HW1 Stats 366 - Stats 166


Due by 11am, April 13th, 2012 (timestamp used as proof).

Send a complete pdf file to ahead@stanford.edu

Reading and revision

  • Review slides from this week.
  • What are ten words you looked up on wikipedia for clarification?

Do the Lab, make sure to provide a copy of your R commands and the output. Provide comments for both the functions you used and the input. If you can use Sweave, it is highly recommended, in any case, even if you use word, please hand in a pdf file.


Here is a simple example of good comments

GCcontent <- function(myseq)
 {  #####A function to compute GC content of the input sequence myseq
   mytable <- count(myseq, 1) # make a table with the count of As, Cs, Ts, and Gs
   mylength <- length(myseq) # find the length of the whole sequence
   myCs <- mytable[[2]] # number of Cs in the sequence
   myGs <- mytable[[3]] # number of Gs in the sequence
   myCG <- (myCs + myGs)/mylength

About Sweave (for the hardcore programmers who like latex only)

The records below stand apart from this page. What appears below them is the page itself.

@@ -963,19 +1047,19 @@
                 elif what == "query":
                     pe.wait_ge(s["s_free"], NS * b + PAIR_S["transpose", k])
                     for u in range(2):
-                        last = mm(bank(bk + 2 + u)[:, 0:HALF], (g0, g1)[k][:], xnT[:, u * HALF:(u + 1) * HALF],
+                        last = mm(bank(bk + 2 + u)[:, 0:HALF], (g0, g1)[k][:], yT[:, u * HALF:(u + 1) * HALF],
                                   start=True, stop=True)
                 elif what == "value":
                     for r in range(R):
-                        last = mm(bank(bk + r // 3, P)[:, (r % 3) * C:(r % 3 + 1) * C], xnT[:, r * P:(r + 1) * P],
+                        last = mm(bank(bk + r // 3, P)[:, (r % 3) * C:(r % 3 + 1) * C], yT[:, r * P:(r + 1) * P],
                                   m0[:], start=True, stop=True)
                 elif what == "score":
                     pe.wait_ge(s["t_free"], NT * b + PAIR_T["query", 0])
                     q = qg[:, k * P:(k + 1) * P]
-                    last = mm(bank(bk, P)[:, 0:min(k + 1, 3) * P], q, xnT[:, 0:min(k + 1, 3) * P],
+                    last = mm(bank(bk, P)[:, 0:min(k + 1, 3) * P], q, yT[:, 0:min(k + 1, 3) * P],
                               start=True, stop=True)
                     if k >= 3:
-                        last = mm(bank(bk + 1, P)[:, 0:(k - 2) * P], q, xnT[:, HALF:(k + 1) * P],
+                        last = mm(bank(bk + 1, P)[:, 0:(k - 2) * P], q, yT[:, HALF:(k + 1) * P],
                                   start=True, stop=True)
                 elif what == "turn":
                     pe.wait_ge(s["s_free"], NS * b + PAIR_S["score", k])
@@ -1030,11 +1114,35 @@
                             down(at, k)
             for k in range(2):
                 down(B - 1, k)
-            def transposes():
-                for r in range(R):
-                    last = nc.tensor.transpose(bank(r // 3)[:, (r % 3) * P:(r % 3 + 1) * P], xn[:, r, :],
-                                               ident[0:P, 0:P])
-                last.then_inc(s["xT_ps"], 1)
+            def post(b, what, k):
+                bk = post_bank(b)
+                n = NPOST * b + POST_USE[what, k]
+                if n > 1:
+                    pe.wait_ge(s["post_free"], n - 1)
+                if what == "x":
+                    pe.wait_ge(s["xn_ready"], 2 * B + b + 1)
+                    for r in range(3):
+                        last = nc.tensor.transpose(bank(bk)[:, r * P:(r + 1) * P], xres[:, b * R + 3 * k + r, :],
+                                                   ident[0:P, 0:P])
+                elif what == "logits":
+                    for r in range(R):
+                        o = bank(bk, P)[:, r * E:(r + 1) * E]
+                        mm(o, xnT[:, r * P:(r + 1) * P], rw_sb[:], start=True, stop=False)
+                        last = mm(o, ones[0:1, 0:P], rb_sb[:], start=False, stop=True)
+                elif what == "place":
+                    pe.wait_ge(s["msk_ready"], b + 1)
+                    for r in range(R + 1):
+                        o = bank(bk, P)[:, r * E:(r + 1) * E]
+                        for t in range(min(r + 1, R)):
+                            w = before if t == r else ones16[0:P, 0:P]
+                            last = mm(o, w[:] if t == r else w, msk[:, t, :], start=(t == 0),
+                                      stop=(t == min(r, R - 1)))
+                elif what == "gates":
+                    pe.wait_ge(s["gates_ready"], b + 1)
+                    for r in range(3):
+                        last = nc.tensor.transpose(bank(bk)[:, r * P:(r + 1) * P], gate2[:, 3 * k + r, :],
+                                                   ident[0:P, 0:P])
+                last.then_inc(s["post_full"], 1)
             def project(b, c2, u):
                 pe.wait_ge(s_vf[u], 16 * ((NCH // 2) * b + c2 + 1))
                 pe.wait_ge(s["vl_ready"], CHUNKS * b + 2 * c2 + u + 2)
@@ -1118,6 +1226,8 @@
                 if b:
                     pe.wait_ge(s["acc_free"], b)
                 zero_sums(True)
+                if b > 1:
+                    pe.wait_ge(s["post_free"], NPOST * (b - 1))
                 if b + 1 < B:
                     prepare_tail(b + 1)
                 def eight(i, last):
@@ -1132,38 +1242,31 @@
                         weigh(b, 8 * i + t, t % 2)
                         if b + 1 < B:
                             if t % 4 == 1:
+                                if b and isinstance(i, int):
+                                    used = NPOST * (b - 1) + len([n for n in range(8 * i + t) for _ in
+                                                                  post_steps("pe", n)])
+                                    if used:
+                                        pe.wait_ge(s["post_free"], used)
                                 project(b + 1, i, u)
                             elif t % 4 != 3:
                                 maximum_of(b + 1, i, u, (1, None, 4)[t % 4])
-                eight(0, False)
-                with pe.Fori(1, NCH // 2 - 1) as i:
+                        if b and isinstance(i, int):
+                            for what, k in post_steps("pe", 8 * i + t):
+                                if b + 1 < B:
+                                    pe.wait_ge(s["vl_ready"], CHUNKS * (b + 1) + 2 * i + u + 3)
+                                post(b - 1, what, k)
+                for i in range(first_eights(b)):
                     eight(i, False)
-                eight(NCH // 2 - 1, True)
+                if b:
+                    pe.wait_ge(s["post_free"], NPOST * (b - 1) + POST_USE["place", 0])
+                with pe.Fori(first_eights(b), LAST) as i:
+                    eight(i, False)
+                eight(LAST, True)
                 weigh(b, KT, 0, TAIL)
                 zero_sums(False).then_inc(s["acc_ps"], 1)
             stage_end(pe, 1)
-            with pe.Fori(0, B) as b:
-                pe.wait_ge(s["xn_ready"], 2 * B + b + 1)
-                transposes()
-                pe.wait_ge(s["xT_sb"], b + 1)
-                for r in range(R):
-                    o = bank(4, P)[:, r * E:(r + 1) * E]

Some links to Sweave documentation:

LAB component

  1. Look up on the NCBI nucleotide page the genome of Mycobacterium tuberculosis (reference strain H37Rv). Explain the term fasta.
  2. Using either seqinr or geneR do not download the full genome of Mycobacterium tuberculosis H37Rv (this is large), but just the first contig (positions 1-341957).
  3. What is the length of the full genome of Mycobacterium tuberculosis H37Rv accession number AL123456 ?
  4. What are the last 12 nucleotides of the genome?
  5. From within R write a fasta file called mycontig1.fasta with the first 341957 base pairs.
  6. Check that you can read in the file with the read.fasta function.
  7. What is the GC content of the first 341957 base pairs?
  8. How many CG digrams are there?
  9. Is this close to the expected number under an independence model? (ie supposing that the occurrence of a G following a C is independent)
  10. Do a chisquare test to see if the difference is significant.
  11. Follow the instructions in chapter 2 of the little book of r to make a plot of GC content of a moving window of width 500 along the first contig (positions 1-341957).
  12. Download the genome with NCBI reference: NC_016893.1, call this seqyale.
  13. Put the frequencies (counts/total) of a,c,g,t in a vector of length 4 called pest.
  14. Simulate a new sequence of the same length as seqyale called simuseq by drawing independently from a multinomial distribution with probabilities \((p_a, p_t, p_c, p_g)=\) pest. (do not use a loop)
  15. Make a comparative plot of the frequencies of AT digrams in the simulated data simuseq and the seqyale data along the genome.